Berita Terkait: Penantian 44 Tahun, Aceh Akhirnya Bisa Kelola Sendiri Migas Blok B
“Menyangkut dengan sistem pengelolaan maupun terkait dengan dana pengembangan masyarakat sudah diatur dalam pasal 159 UU No 11 Tahun 2006 tentang Pemerintah Aceh, yaitu Ayat (1) setiap pelaku usaha pertambangan yang melakukan kegiatan usaha pertambangan di Aceh berkewajiban menyiapkan dana pengembangan masyarakat,” terangnya.

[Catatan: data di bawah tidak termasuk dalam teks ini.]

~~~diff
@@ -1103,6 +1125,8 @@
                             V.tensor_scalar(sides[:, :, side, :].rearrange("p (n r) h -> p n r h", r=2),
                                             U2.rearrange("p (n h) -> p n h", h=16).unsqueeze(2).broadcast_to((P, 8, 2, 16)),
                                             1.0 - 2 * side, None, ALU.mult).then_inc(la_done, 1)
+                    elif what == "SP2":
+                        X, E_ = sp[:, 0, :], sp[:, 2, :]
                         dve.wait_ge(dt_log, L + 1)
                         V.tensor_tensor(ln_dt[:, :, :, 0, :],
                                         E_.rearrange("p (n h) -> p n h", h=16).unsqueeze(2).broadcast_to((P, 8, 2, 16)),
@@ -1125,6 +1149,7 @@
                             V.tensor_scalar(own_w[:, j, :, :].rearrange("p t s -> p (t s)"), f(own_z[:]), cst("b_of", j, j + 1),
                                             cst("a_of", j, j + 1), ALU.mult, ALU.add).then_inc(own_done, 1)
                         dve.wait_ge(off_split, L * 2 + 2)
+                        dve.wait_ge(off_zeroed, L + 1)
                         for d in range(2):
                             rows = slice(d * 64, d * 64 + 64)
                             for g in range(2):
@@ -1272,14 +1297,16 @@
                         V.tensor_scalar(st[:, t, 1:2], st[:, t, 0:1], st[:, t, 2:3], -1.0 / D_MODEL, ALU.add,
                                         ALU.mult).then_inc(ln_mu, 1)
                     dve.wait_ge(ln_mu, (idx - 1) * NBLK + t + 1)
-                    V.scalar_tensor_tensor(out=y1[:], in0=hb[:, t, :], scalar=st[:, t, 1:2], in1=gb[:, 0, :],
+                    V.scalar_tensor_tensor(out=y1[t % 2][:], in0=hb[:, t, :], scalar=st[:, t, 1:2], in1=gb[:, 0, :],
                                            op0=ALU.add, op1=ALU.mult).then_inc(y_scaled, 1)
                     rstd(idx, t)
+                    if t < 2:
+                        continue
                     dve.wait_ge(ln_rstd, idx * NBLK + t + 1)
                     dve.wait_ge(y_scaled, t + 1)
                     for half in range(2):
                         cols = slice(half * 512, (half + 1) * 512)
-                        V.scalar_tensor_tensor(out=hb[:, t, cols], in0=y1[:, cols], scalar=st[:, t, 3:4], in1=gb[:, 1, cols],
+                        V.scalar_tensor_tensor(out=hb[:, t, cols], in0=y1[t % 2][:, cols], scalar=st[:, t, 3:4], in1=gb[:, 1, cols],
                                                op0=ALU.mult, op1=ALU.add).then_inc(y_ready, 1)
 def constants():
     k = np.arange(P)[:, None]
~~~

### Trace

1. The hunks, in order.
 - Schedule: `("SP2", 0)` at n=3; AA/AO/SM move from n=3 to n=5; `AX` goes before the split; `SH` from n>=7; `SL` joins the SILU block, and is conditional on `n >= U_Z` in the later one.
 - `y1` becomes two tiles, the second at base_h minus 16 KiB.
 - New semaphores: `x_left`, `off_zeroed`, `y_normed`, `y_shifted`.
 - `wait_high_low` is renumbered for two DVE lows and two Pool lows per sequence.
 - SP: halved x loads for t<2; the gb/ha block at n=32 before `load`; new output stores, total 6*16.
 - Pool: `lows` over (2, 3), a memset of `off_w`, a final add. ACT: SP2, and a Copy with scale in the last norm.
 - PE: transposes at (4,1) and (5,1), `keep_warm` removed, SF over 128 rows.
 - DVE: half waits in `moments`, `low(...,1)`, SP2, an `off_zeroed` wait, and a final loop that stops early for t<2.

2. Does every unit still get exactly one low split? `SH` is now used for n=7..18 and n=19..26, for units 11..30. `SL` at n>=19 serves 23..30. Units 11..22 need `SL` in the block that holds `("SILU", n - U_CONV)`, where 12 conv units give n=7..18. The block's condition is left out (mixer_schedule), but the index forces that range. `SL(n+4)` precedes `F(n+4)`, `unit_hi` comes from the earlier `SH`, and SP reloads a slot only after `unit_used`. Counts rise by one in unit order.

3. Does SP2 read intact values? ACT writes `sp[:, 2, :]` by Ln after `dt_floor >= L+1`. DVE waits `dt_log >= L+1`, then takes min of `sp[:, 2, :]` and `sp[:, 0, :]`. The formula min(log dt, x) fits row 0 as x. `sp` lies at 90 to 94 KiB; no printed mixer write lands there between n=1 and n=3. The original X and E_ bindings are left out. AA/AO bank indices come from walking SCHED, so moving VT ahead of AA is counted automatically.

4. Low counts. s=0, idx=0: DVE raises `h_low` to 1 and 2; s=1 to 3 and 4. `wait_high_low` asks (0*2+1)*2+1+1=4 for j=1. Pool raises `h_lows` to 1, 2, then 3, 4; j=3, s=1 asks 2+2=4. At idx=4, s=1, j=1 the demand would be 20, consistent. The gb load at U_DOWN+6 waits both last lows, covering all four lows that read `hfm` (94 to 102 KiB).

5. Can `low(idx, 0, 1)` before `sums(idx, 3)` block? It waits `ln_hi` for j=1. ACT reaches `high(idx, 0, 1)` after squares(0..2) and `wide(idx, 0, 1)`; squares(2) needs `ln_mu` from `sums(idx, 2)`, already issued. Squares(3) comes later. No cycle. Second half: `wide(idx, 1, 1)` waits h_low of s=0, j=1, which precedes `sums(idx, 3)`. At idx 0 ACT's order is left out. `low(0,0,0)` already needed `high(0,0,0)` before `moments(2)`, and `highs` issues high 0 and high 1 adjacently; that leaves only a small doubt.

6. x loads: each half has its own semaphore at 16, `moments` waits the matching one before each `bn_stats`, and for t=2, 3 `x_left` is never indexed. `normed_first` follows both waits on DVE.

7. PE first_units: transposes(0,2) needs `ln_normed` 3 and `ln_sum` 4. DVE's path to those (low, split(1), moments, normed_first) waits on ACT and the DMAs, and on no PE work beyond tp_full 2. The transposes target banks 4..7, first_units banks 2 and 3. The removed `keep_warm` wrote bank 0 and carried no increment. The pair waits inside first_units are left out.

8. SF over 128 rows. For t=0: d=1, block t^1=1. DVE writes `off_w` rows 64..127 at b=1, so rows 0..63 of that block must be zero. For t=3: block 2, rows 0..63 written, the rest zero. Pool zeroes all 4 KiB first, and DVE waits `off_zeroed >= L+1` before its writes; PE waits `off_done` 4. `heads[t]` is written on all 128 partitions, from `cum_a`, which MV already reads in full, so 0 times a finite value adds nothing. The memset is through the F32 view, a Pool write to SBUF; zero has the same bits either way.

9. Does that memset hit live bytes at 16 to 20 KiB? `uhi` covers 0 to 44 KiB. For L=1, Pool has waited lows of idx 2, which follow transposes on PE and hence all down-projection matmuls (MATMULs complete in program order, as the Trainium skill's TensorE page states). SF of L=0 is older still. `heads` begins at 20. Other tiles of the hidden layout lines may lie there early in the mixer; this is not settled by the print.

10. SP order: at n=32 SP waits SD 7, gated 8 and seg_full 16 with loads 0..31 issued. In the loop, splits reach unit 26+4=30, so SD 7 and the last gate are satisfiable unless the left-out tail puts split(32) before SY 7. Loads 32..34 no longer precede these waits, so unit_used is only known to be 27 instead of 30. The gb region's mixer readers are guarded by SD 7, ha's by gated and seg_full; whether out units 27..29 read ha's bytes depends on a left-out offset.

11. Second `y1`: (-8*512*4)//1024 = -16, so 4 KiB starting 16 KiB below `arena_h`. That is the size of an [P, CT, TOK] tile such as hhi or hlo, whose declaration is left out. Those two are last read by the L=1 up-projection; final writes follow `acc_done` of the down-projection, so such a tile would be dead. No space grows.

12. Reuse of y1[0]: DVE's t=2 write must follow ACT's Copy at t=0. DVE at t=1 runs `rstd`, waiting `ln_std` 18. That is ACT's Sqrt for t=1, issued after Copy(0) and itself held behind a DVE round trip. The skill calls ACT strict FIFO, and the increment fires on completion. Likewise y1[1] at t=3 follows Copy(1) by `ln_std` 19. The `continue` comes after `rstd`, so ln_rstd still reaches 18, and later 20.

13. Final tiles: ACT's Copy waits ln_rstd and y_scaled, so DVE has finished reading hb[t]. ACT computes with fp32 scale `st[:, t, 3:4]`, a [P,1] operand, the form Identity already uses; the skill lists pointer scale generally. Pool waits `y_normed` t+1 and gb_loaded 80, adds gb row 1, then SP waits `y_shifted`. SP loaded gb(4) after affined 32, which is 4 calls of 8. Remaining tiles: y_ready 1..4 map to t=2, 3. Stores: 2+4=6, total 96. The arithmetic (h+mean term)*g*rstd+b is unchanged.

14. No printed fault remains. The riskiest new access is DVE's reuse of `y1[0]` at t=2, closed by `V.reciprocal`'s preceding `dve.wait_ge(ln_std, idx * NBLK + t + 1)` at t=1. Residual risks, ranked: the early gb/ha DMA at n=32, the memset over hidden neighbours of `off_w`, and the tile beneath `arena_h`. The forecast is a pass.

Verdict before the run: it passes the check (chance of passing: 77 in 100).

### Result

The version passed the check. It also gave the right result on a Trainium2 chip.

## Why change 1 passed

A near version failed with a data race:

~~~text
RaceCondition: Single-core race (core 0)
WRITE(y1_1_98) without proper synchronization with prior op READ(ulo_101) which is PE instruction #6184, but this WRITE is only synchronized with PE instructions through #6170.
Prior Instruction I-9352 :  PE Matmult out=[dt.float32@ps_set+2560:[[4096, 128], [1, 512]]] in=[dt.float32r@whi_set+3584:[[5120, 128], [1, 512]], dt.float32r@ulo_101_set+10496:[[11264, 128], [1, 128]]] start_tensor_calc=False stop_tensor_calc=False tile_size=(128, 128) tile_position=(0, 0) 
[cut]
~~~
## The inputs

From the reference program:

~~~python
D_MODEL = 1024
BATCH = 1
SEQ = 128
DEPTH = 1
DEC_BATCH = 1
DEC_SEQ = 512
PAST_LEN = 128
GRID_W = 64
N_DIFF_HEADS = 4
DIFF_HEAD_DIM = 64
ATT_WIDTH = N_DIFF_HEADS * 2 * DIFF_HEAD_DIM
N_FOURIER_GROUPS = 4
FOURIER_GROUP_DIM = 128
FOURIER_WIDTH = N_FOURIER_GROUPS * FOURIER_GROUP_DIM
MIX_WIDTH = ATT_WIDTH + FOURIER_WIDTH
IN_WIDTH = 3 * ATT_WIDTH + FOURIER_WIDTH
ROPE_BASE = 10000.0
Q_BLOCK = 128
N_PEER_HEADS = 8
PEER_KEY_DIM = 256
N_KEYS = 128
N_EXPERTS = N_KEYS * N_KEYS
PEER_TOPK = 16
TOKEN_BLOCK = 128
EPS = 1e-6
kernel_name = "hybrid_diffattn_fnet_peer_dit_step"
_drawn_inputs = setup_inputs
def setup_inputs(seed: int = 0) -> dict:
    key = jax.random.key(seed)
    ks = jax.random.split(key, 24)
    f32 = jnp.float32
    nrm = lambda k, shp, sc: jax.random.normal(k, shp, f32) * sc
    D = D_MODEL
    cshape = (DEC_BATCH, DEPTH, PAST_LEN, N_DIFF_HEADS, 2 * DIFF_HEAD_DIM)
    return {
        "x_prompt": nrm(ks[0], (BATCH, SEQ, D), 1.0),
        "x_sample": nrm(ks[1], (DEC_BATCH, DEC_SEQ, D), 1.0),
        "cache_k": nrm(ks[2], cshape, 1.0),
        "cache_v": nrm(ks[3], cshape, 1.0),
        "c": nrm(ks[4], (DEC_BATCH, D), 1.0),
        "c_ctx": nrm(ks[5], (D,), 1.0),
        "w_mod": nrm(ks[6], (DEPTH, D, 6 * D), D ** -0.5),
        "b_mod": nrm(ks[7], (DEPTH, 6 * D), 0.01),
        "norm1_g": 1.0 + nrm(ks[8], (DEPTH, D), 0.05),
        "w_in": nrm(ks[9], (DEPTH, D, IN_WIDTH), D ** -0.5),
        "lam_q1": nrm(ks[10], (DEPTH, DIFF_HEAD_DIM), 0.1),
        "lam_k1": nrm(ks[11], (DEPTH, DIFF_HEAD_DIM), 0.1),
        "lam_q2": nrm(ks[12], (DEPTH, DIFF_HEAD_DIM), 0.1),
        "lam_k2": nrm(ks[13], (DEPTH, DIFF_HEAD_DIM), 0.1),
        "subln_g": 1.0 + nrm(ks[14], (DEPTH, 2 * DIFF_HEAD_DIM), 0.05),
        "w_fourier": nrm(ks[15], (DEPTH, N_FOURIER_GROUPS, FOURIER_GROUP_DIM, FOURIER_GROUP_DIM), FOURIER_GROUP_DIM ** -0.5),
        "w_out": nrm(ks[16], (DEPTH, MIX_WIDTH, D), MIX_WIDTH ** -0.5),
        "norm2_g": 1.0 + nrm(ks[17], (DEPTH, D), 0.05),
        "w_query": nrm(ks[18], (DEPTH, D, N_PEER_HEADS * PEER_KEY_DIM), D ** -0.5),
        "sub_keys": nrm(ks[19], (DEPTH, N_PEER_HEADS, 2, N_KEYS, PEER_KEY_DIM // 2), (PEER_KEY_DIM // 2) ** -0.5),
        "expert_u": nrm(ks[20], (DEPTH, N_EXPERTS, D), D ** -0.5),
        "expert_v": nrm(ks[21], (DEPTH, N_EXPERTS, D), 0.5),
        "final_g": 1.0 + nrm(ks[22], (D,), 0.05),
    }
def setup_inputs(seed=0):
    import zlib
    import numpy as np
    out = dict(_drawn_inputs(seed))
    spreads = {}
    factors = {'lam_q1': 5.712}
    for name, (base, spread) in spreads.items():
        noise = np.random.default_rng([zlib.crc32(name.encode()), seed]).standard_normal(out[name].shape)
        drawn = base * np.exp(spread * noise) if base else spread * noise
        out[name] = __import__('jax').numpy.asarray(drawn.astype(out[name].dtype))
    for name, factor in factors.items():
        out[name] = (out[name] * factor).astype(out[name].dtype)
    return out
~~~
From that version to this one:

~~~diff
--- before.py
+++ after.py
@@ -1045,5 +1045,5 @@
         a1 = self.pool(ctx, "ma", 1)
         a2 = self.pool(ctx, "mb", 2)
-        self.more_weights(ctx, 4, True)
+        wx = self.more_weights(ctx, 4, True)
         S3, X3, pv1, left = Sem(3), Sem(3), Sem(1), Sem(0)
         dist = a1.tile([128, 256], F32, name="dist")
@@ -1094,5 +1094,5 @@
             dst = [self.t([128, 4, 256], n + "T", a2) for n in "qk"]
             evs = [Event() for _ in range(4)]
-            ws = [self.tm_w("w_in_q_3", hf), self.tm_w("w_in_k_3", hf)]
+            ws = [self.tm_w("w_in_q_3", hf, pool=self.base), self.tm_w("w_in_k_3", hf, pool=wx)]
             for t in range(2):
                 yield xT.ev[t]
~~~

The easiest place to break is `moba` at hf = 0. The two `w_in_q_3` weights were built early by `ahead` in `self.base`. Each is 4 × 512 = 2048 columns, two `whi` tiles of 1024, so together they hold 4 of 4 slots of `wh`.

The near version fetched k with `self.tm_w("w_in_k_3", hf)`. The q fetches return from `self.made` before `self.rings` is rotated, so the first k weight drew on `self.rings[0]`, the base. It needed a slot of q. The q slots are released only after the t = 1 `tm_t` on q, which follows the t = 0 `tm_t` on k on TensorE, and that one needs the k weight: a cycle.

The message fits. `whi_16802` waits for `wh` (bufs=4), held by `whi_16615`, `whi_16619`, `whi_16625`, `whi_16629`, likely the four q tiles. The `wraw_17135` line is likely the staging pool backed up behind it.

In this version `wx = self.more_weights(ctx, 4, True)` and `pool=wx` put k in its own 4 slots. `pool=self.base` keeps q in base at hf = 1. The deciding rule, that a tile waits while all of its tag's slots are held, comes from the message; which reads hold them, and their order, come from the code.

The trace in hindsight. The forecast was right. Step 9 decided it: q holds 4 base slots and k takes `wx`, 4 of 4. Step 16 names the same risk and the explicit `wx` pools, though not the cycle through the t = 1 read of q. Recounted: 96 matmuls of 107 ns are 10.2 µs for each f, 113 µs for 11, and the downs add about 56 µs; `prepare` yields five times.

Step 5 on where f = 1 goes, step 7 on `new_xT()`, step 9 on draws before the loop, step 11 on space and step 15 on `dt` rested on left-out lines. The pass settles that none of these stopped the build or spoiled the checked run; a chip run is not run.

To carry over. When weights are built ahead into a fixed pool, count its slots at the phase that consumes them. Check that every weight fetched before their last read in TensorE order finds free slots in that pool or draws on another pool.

Selain itu tambahnya, pada Ayat (2) dana pengembangan masyarakat sebagaimana dimaksut pada ayat (1) ditetapkan berdasarkan kesepakatan antara Pemerintah Aceh dan pemerintah kabupaten serta pelaku usaha yang besarnya paling sedikit 1 % dari harga total produksi yang dijual setiap tahunnya. (Riri).